== SUPPLIED MATERIAL ==

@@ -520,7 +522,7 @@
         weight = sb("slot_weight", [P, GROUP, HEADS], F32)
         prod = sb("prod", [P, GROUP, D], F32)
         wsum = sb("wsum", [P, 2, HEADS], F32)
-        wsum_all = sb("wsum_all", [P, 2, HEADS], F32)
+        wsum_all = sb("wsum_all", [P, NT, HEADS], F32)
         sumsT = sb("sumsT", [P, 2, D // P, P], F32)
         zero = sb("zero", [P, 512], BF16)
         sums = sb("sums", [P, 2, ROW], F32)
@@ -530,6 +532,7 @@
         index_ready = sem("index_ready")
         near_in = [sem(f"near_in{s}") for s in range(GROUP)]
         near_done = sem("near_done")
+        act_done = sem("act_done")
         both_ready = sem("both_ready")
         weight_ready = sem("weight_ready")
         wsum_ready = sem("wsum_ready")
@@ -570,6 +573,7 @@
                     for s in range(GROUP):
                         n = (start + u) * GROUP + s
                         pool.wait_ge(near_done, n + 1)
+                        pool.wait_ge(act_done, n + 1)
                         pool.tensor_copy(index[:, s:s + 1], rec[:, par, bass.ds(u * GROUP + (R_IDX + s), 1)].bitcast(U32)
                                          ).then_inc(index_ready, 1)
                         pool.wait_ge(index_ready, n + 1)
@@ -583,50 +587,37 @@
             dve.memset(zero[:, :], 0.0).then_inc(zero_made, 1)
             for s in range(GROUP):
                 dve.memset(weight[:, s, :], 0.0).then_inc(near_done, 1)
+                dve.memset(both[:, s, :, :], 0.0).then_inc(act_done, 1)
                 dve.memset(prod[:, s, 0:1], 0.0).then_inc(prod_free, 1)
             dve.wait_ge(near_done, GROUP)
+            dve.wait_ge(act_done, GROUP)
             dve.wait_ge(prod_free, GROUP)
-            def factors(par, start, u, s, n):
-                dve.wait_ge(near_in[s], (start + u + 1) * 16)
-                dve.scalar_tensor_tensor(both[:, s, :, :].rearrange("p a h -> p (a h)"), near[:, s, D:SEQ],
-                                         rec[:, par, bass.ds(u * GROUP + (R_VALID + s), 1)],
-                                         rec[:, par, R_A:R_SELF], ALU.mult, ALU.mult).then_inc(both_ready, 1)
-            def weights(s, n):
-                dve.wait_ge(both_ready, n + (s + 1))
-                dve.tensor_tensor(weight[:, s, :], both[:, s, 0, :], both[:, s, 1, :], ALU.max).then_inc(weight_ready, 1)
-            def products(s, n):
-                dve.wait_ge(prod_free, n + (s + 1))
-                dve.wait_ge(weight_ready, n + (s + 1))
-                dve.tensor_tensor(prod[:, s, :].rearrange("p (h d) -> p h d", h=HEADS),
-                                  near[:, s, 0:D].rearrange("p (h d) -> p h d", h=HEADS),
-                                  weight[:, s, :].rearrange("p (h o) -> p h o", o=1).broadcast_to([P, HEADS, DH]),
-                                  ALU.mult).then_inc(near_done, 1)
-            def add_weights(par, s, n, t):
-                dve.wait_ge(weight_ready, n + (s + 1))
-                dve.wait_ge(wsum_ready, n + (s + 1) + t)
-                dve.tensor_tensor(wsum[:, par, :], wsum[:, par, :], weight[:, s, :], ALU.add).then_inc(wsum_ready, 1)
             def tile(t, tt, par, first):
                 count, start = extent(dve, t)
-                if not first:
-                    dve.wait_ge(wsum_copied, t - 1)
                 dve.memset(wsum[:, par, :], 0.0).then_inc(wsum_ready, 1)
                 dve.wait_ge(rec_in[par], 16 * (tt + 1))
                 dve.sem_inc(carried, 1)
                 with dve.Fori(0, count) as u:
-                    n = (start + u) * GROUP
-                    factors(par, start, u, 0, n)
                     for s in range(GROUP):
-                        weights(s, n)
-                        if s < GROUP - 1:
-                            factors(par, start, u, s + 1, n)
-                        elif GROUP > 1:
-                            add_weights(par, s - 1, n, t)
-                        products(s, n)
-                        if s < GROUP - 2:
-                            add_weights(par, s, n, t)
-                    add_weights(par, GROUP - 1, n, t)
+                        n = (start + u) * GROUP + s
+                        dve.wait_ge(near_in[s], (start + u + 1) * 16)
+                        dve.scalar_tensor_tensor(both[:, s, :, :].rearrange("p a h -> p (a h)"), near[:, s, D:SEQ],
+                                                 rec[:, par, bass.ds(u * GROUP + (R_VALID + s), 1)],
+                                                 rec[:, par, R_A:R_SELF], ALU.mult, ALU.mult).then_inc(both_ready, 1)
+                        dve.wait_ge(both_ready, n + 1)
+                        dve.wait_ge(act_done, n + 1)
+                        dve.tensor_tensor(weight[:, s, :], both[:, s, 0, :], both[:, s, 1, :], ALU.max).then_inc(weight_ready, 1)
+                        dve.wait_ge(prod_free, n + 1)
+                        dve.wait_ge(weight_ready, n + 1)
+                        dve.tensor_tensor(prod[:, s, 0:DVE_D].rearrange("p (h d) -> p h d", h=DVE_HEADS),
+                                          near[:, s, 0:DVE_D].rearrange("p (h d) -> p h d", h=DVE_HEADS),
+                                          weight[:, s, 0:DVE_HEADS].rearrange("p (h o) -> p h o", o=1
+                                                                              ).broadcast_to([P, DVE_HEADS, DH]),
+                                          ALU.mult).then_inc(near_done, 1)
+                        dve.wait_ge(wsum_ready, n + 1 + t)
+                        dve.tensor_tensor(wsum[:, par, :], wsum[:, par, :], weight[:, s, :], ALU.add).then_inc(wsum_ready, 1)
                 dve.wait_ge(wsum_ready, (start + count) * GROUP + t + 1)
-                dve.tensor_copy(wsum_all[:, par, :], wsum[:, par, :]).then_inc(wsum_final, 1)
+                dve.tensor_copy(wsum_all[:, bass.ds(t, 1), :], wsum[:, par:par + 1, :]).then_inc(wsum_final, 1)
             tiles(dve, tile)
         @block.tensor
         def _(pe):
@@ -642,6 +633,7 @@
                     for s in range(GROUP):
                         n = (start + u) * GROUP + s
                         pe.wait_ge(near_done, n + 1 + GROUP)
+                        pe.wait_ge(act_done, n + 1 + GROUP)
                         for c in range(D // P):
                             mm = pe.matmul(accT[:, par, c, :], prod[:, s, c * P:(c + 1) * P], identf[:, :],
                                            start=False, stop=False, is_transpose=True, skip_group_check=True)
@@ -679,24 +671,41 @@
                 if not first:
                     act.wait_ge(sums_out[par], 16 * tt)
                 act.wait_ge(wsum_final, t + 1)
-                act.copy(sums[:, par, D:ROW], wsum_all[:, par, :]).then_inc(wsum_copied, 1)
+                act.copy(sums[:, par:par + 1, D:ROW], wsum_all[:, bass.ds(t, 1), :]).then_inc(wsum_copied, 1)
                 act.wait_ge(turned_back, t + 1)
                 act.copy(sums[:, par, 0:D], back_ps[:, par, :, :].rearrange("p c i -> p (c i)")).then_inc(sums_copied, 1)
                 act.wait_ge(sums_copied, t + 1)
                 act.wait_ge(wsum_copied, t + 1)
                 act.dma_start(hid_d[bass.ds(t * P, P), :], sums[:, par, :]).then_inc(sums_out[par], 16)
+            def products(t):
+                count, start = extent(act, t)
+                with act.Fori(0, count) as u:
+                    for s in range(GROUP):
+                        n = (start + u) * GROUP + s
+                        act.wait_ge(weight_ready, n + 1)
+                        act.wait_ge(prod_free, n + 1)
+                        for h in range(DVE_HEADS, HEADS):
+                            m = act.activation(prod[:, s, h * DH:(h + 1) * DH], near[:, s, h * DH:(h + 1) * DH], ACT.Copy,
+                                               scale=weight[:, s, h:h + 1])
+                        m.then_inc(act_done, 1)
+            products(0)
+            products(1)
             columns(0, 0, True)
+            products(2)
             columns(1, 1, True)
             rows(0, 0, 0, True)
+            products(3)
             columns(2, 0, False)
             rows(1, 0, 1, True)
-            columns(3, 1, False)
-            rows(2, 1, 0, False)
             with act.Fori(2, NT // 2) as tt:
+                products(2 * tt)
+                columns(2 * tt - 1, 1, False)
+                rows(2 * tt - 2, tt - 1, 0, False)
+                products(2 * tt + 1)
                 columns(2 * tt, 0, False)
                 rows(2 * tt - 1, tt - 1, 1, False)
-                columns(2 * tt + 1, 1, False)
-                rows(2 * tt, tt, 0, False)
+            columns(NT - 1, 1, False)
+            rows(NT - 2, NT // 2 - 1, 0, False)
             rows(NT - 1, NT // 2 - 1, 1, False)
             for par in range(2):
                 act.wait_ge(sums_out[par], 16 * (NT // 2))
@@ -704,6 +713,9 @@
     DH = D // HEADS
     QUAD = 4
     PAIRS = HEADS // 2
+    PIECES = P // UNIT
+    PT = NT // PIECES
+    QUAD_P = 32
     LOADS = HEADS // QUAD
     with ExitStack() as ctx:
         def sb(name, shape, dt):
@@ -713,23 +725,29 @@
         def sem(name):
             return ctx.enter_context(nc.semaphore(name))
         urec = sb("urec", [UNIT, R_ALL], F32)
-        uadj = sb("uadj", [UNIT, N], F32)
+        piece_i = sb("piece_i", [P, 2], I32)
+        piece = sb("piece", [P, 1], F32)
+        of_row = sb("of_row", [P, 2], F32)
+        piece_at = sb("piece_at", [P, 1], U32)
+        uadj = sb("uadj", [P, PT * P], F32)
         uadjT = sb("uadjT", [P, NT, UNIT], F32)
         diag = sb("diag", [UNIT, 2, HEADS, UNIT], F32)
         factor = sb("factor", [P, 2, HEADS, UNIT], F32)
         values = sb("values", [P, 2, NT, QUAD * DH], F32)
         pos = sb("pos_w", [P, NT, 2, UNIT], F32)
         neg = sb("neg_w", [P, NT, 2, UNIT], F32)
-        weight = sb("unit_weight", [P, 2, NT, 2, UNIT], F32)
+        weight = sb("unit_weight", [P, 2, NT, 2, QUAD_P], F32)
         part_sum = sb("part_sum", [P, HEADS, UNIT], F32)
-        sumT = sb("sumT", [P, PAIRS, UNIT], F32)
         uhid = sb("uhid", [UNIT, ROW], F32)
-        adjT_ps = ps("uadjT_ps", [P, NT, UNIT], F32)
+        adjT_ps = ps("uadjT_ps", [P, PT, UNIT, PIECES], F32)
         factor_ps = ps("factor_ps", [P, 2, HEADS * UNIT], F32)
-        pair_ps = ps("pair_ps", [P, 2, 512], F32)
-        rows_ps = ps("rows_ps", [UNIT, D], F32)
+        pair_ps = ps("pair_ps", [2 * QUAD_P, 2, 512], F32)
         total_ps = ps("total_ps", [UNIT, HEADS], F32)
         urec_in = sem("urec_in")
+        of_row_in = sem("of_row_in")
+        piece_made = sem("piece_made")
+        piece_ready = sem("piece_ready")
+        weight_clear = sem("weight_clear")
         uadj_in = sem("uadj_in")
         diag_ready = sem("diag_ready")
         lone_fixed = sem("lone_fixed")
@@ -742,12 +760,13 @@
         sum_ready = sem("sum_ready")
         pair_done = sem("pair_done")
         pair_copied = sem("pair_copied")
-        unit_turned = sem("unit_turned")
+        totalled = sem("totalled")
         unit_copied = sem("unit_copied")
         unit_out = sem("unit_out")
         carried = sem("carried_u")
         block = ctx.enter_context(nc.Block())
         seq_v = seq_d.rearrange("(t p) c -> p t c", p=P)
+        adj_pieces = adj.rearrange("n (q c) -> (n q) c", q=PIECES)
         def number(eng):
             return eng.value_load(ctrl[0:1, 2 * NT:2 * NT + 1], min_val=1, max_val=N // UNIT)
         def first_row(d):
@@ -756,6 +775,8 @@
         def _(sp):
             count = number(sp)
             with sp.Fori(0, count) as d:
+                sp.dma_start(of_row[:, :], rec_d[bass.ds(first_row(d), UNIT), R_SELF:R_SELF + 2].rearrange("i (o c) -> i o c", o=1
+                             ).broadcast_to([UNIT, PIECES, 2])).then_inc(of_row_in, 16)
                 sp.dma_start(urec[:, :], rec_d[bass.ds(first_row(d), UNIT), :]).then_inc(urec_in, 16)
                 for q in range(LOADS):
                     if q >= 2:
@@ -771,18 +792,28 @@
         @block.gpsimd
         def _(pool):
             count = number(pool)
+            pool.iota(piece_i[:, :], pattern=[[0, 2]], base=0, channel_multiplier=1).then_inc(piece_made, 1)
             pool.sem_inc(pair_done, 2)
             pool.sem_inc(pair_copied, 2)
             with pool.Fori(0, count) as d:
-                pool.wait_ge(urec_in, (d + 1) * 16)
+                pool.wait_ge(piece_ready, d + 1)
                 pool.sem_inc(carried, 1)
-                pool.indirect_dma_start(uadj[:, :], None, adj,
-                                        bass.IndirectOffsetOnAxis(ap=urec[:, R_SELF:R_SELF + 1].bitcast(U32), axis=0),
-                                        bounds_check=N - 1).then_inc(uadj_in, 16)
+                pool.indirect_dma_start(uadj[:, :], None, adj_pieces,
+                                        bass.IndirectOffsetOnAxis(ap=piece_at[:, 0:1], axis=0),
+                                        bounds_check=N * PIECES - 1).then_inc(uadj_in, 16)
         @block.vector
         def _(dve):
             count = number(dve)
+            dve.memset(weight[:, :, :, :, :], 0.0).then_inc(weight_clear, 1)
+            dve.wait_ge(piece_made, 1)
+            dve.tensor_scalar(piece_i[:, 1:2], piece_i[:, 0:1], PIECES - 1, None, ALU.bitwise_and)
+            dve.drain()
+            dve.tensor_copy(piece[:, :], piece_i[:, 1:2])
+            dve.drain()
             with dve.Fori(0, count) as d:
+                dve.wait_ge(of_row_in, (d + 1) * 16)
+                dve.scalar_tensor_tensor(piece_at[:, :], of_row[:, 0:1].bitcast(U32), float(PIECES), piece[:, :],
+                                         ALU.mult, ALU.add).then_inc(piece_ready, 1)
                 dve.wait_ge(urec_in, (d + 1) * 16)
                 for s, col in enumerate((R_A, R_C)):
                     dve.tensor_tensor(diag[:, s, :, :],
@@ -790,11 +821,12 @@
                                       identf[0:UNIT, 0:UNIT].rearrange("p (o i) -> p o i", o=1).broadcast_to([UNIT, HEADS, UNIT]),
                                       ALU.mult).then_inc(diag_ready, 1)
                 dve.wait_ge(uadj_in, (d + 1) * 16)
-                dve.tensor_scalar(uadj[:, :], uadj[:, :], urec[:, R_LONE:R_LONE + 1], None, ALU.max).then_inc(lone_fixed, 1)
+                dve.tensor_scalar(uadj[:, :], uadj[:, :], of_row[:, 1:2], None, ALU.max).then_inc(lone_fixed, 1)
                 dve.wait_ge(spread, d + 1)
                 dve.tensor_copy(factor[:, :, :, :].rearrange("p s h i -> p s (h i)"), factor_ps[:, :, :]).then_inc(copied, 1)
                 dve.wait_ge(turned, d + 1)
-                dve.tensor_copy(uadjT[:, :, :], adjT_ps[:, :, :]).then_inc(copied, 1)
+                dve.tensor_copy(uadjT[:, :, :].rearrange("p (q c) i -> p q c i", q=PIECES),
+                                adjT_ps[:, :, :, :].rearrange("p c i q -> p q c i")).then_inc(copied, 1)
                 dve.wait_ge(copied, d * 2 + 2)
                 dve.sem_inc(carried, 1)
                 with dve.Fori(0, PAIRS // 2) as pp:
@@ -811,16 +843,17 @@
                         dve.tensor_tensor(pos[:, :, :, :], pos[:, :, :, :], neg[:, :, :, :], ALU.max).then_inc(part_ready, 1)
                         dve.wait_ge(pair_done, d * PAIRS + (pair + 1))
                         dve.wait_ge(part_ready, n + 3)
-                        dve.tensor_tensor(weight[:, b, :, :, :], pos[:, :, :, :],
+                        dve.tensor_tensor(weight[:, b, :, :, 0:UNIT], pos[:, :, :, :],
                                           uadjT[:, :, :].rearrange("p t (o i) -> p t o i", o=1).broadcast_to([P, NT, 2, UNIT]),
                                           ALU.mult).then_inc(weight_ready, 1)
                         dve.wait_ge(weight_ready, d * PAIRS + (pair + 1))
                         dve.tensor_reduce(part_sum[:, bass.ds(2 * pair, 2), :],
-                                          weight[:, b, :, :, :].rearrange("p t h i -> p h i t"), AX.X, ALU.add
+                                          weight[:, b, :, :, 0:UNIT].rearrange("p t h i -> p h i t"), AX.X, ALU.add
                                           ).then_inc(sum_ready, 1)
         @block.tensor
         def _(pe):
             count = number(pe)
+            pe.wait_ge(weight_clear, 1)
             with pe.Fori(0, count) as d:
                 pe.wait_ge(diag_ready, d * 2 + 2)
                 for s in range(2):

===

#### [PROBLEM REQUIREMENTS]
Report the number of lines, in the entries above, that contain the word "bitcast", without any other text.

#### [SOLUTION FOR THIS TASK]
3